We’ve often found that on some nights, the only thing that can improve a summer evening in front of the TV watching a Birds game is adding about 20 more TV’s, a few cold ones and a constant temptation to order a plate full of deep fried goodness.

Ah, sports bars sure know how to lure us in.

Besides providing walls of flat screens, ample supply of alcohol and serving a multitude of things acceptable to dip into ranch dressing, one thing that most establishments of this nature have agreed on is that menu items sell better with puntastic names.

This trend was one that we felt needed to be explored in this week’s Weekly Hypothetical.

Without further ado, let’s get jiggy with it.

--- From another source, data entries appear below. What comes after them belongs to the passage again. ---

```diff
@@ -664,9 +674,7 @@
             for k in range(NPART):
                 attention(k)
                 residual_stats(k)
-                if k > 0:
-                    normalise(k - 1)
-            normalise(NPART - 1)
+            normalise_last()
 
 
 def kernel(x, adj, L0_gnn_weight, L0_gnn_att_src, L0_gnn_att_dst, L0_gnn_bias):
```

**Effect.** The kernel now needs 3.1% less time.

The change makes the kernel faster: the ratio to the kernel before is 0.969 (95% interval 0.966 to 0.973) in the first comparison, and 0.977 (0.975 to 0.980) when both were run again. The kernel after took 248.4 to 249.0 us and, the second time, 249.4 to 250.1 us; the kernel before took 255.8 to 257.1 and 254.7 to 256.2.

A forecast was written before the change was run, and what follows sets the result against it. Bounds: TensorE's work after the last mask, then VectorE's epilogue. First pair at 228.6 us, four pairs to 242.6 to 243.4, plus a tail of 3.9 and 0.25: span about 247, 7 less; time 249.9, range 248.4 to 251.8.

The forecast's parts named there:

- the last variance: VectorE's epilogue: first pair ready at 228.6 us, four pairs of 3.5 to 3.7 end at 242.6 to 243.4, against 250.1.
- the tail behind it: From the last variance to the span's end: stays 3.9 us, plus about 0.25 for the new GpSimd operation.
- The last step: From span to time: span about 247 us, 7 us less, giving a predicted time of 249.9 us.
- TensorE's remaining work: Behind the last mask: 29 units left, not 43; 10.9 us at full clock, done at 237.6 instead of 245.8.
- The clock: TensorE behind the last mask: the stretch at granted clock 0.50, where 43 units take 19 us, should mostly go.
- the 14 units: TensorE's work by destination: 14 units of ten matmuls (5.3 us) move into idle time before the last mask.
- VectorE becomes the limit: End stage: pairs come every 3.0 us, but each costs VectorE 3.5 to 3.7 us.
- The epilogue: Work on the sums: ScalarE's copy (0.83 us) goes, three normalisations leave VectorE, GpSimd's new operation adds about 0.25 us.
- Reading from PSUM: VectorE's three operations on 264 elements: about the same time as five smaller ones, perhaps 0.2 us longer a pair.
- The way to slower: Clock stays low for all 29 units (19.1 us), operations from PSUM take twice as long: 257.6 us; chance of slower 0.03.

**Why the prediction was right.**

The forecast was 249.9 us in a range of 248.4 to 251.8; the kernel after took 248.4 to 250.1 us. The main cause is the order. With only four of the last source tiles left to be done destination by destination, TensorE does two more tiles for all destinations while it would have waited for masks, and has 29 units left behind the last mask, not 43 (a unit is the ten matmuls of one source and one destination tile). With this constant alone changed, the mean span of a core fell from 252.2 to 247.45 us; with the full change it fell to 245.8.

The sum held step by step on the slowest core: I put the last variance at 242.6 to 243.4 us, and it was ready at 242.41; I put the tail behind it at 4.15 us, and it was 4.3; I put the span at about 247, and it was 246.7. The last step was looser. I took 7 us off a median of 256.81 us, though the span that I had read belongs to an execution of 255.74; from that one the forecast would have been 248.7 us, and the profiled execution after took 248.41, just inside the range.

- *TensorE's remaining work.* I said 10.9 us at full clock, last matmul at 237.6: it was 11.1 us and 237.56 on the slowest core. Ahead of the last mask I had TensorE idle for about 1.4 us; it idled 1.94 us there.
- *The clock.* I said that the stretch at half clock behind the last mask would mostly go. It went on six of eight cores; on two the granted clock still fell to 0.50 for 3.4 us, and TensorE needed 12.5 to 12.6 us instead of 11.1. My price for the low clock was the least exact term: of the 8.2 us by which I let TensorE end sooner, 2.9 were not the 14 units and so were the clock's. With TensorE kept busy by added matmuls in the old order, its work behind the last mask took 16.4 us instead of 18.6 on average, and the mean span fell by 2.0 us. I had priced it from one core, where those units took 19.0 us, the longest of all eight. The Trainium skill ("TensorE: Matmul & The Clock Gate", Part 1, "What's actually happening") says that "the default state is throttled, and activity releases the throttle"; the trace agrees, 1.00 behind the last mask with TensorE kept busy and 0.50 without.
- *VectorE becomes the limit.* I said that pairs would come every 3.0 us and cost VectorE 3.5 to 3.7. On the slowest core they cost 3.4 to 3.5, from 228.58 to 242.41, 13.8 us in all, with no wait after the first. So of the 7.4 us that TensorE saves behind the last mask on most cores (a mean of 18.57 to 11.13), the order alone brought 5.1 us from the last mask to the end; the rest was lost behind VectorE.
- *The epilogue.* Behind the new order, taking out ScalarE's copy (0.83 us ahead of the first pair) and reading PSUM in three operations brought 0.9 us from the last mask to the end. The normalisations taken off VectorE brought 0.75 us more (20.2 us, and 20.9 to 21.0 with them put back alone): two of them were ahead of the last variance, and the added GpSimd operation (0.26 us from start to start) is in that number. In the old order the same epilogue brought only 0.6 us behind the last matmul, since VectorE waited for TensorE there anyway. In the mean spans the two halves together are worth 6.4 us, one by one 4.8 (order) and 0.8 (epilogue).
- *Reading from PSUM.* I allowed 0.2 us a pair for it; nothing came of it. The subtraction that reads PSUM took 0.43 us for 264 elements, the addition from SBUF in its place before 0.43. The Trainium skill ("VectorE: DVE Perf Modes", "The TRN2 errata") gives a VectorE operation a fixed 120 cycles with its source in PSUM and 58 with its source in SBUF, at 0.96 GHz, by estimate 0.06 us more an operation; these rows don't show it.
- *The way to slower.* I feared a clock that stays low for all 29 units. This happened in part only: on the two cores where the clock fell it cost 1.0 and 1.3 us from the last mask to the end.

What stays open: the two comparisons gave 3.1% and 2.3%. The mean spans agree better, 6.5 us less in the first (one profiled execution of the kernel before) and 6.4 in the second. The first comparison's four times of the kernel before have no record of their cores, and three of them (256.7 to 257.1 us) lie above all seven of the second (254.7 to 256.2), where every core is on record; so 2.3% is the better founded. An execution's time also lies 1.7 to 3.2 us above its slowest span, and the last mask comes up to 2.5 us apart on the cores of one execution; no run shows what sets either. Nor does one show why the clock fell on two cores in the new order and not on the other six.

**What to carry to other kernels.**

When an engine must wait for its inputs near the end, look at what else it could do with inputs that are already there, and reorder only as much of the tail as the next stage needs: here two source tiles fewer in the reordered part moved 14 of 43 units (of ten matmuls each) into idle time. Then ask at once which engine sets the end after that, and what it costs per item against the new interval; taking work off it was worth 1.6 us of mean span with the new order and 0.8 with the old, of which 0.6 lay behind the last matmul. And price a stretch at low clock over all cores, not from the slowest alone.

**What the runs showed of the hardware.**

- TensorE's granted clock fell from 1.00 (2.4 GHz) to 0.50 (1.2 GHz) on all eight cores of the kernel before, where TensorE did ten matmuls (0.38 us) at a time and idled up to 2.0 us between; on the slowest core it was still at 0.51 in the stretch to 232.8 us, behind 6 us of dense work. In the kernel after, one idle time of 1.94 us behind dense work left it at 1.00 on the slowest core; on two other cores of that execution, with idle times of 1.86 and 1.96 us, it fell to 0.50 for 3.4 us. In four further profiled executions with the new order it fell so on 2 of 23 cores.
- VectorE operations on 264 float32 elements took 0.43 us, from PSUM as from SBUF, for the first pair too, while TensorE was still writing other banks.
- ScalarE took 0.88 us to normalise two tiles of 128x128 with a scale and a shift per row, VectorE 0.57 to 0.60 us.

Aside from dabbling in baseball fanaticism, you’re also a restaurant tycoon preparing for the grand opening of your newest sports establishment. Like most sports-themed eateries, the key to your success is loading your menu with items cleverly named after players from the local teams.

What will be the name of your signature dish?”

We’ll read the best answers on Episode Seven of The JoeSportsFan Show.  You can participate one of three ways.

1.) Leave a comment below.

2.) Email us: theshow@joesportsfan.com.

3.) Send us a message on Twitter at @JoeSportsFan.

If you’ve got a thing for Twitter hashtags, slap #JSFHypothetical on your response.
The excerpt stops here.